Synthèse Samir Méhalla
Ghaza : une assistance accrue, un contexte d’urgence prolongée
Les Nations unies et leurs partenaires intensifient leurs opérations dans la bande de Ghaza dans le cadre du plan de réponse humanitaire de 60 jours. Le 2 novembre, 80 camions de secours ont franchi les points de passage, transportant nourriture, vêtements, abris, médicaments et produits d’hygiène. Près de 750 palettes de vivres ont été livrées à Ghaza-Ville, malgré la congestion des routes.
Depuis la reprise des distributions alimentaires le 13 octobre, près d’un million de personnes – soit la moitié de la population – ont bénéficié d’une aide via 46 points de distribution. Les familles devraient recevoir deux rations mensuelles en novembre, contre une seule en octobre.
Plus de 210 tonnes d’aliments pour bétail ont également été distribuées à 1 700 éleveurs de Deir al-Balah.
Sur le plan nutritionnel, 120 000 paquets de céréales fortifiées ont été fournis pour prévenir la malnutrition infantile. Dans le domaine de l’eau et de l’assainissement, 2 400 kits d’hygiène, 900 kits de dignité et 10 réservoirs d’eau ont été installés pour améliorer l’accès à l’eau potable. Des forages de puits sont en cours à Ghaza-Ville grâce au soutien humanitaire.
Malgré les risques, les acteurs de la protection poursuivent leurs activités : 300 enfants ont participé à des sessions de sensibilisation aux droits, 100 adolescents et parents ont reçu un appui psychosocial, tandis que 700 femmes et filles ont bénéficié d’une aide de première urgence dans plusieurs localités du sud. L’OCHA rappelle que la pleine mise en œuvre du plan exige un cessez-le-feu durable, des points de passage fonctionnels et un financement stable.
Cisjordanie : l’ONU réclame protection et justice
Le Secrétaire général adjoint pour les affaires humanitaires, Tom Fletcher, a dénoncé la multiplication des attaques de colons israéliens contre des Palestiniens pendant la récolte des olives. Il a souligné que l’impunité de ces actes viole le droit international, exigeant que les auteurs soient poursuivis et sanctionnés.

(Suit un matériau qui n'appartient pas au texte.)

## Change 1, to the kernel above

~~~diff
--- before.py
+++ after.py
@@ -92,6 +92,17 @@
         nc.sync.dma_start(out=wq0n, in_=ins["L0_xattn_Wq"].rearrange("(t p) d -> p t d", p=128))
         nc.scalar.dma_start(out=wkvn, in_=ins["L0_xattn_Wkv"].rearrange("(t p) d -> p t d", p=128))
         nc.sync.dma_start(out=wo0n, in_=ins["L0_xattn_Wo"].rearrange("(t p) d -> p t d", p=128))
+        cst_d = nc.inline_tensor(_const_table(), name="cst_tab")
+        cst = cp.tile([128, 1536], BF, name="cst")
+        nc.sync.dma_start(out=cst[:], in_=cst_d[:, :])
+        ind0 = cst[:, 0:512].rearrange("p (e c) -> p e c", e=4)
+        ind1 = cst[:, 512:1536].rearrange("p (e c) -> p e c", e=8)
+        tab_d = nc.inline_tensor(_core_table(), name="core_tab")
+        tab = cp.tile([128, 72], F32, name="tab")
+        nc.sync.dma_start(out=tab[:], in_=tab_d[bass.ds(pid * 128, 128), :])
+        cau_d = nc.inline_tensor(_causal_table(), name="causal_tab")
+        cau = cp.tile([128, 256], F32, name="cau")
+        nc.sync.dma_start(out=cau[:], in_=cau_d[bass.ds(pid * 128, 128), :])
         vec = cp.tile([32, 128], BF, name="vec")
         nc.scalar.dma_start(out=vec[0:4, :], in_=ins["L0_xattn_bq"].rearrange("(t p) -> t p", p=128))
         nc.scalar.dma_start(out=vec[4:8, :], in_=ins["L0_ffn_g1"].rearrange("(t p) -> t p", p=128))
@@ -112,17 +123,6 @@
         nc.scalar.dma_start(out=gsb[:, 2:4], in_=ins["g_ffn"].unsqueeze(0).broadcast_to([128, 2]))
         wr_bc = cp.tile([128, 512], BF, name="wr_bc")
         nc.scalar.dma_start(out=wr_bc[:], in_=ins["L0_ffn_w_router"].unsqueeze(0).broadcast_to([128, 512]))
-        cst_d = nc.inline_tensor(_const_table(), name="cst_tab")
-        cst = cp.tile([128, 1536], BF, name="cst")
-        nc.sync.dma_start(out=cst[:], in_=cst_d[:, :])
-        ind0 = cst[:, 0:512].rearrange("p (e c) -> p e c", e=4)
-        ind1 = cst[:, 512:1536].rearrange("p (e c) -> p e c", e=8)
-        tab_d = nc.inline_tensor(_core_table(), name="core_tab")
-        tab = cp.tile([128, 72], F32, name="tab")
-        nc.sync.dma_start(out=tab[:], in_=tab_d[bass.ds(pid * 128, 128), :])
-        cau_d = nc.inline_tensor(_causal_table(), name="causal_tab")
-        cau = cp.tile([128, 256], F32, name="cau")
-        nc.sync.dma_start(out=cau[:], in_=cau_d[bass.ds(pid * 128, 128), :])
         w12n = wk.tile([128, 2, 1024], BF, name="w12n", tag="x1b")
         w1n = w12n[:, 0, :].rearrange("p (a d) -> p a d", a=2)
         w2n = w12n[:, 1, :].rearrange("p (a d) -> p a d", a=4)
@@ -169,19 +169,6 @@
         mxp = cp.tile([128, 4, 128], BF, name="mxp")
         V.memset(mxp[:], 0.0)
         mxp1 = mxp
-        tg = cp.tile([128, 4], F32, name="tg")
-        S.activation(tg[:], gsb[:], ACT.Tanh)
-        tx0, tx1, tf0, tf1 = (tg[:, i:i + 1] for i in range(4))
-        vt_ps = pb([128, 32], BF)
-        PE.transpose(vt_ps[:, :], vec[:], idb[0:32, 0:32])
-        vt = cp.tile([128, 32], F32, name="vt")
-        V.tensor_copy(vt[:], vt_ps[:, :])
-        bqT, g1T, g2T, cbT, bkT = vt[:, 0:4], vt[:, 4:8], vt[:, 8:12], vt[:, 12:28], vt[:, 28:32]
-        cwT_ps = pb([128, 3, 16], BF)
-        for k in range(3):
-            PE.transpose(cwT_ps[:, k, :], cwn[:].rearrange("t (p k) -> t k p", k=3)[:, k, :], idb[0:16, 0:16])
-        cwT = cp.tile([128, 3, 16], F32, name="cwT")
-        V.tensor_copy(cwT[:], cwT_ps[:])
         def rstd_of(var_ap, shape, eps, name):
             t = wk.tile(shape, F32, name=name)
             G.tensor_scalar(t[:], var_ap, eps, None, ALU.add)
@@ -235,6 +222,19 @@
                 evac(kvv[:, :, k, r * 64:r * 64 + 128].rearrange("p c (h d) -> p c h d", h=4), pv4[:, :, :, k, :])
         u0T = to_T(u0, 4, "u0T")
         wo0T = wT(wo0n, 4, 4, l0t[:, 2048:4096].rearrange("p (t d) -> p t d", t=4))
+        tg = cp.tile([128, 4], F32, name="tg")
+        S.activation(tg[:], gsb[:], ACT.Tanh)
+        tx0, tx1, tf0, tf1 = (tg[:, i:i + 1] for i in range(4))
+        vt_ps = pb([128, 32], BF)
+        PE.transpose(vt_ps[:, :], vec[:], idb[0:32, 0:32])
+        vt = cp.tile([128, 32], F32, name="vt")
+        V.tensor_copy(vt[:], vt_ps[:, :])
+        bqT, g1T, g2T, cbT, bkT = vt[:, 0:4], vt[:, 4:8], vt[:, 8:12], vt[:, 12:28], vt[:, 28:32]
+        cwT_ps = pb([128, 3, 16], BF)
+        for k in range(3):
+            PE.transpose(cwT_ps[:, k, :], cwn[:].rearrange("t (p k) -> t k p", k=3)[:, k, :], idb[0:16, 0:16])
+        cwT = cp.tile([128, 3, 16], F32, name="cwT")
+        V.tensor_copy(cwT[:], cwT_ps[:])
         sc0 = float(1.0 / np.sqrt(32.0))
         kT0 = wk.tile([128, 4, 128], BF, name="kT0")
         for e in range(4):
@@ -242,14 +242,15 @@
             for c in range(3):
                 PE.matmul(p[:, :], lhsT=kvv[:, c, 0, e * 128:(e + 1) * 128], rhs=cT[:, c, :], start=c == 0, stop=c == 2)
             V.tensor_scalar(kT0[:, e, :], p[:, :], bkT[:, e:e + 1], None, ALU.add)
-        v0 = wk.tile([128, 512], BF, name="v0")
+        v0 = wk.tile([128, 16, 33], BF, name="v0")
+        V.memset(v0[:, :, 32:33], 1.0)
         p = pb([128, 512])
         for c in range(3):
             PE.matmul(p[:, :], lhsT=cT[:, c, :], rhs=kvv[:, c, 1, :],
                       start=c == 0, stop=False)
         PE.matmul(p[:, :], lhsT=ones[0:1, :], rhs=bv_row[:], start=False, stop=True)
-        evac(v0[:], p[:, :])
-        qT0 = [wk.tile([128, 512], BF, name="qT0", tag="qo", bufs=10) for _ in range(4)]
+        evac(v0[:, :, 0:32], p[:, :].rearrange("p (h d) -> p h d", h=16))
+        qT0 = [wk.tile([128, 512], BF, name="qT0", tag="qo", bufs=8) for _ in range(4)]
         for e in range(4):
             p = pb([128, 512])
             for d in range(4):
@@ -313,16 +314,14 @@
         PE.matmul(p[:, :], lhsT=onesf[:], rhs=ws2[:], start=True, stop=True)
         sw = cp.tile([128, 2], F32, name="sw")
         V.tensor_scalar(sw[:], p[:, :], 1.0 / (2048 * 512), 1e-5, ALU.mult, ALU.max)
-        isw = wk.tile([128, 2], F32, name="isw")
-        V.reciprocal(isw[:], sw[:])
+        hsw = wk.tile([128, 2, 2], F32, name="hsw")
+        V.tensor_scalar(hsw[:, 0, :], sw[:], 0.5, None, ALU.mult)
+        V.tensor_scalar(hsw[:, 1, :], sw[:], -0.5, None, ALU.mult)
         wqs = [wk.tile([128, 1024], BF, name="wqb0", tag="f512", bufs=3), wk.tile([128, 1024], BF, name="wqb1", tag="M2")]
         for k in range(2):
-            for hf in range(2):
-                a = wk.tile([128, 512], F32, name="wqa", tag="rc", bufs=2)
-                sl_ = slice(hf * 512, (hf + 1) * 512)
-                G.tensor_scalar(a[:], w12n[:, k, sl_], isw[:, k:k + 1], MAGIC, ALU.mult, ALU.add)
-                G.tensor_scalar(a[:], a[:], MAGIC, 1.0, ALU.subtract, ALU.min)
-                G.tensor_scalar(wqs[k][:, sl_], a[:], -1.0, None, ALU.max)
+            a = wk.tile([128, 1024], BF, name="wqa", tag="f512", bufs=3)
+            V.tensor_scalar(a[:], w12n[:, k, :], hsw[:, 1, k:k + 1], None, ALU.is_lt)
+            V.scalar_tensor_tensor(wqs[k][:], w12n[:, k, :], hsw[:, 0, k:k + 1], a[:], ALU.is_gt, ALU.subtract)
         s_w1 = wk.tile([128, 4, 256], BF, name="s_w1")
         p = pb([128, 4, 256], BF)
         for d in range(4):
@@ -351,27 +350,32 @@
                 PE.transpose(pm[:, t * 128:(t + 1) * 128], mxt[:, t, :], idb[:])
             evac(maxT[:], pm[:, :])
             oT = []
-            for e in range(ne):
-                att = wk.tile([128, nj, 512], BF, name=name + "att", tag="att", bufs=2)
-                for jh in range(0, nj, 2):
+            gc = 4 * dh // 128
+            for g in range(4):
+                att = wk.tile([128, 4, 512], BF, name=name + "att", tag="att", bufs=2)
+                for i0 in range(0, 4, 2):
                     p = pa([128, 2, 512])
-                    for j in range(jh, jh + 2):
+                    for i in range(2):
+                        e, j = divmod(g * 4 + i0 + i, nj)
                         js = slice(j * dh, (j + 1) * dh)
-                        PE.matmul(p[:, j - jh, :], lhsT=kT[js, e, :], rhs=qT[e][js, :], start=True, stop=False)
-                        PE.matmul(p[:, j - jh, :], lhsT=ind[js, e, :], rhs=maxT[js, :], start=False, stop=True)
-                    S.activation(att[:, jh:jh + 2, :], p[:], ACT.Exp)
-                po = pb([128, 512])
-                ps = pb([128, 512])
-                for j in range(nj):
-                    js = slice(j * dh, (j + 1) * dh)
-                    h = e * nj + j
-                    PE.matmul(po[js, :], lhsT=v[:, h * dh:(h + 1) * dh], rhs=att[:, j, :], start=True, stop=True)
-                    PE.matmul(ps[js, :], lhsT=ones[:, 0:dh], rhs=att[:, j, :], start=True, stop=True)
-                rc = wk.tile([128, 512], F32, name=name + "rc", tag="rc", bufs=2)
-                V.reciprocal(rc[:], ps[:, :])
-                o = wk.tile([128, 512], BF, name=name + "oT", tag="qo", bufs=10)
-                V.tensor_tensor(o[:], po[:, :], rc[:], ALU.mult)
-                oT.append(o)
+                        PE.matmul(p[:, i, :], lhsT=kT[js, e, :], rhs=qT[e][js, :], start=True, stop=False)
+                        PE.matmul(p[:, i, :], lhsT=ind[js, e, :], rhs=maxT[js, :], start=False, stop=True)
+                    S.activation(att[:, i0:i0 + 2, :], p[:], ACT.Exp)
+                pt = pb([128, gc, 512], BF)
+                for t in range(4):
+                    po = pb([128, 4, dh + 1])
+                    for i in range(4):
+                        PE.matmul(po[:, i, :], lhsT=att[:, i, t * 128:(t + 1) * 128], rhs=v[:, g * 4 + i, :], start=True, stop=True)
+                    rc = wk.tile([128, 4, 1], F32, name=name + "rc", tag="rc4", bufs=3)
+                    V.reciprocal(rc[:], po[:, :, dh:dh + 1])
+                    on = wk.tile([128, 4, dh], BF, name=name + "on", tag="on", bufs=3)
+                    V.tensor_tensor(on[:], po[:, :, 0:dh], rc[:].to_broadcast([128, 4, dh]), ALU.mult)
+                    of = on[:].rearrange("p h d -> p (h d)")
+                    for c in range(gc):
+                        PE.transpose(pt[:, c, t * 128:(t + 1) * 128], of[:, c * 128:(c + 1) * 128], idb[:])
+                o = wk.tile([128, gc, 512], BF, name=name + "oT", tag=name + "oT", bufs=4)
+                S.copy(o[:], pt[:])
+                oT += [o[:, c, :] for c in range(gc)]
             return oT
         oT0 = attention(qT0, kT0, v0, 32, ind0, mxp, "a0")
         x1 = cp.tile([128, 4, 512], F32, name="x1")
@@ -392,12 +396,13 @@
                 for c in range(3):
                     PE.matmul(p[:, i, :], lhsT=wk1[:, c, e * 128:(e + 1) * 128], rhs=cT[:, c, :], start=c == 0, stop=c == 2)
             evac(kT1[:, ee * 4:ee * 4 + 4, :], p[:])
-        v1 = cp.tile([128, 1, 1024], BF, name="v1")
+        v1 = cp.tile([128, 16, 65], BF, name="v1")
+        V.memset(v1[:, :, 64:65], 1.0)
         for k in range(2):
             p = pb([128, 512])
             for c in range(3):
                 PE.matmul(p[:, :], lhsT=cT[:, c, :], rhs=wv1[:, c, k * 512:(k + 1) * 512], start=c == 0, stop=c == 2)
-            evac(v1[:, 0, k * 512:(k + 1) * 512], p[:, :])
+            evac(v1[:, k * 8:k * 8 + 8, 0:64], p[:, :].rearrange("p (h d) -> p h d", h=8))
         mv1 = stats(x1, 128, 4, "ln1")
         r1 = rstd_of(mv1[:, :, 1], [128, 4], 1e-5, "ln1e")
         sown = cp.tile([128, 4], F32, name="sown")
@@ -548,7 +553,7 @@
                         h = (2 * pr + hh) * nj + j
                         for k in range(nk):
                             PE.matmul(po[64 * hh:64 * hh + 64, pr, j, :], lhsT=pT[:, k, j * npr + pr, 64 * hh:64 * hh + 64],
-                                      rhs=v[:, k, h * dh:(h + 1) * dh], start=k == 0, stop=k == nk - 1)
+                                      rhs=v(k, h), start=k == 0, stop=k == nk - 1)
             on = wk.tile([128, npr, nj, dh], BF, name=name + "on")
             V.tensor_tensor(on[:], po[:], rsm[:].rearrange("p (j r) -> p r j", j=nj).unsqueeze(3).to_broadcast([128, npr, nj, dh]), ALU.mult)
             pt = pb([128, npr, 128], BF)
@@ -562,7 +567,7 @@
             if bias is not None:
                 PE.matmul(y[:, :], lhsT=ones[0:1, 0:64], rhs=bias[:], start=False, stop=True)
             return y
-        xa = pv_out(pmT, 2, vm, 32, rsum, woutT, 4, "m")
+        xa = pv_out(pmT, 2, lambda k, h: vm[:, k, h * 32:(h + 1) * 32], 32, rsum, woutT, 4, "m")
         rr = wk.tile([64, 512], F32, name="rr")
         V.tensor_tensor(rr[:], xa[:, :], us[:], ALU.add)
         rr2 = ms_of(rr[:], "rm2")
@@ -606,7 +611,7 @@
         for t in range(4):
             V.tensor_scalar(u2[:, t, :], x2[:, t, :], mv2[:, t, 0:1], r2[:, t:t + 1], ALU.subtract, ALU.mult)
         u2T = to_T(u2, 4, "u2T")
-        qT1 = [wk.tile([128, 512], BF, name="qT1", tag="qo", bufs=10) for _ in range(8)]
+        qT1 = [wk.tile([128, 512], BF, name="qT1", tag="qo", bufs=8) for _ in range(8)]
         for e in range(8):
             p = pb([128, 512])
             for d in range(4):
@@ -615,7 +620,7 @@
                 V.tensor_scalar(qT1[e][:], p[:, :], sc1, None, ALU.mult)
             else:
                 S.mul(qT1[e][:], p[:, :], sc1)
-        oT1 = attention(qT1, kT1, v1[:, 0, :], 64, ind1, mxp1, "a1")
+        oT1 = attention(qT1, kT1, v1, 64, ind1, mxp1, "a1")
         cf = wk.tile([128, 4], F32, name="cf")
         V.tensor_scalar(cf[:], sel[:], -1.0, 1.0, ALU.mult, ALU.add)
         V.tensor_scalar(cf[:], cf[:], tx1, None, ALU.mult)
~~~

Soudan : une crise humanitaire hors de contrôle
Dans le Nord-Darfour, la violence s’intensifie. Des frappes aériennes et de drones ont visé El Fasher, Tina et Wana Mountain, causant des victimes civiles encore non vérifiées.
L’Organisation mondiale de la santé a condamné la frappe contre l’hôpital pédiatrique et maternel de Kernoi, qui a tué quatre personnes, dont des enfants.
Malgré les conditions périlleuses, l’ONU et ses partenaires continuent d’intervenir. À Tawila, où des milliers de déplacés affluent, 12 000 personnes ont reçu de l’eau potable et 45 000 bénéficient désormais d’un accès chloré quotidien.
Les taux de malnutrition infantile dépassent 45%, avec 14,6% d’enfants souffrant de formes sévères. Des cliniques mobiles assurent les soins d’urgence et l’assistance obstétrique.
OCHA appelle une nouvelle fois à un cessez-le-feu immédiat et à la libre circulation des secours, soulignant l’urgence d’un appui financier accru.
Caraïbes : le sillage dévastateur de l’ouragan Melissa
Jamaïque : plus de la moitié du pays sinistrée
Environ 1,5 million de Jamaïcains ont été affectés par l’ouragan Melissa. 130 routes bloquées, réseaux électriques et télécoms paralysés : la moitié du pays est privée d’accès.
Les hôpitaux, dont celui de Black River, sont endommagés et manquent d’eau, de carburant et de vivres.
L’Organisation panaméricaine de la santé (PAHO) a dépêché des équipes médicales et des spécialistes en santé mentale. Le PAM estime que 360 000 personnes nécessitent une aide alimentaire.
L’UNICEF intervient dans les abris pour rétablir l’eau et l’assainissement.
Haïti : des pertes humaines et agricoles majeures
Au moins 30 morts ont été recensés après le passage de l’ouragan. Les pertes agricoles (haricots, maïs, fruits, pêche) risquent d’aggraver la faim, alors que la moitié du pays est déjà en insécurité alimentaire.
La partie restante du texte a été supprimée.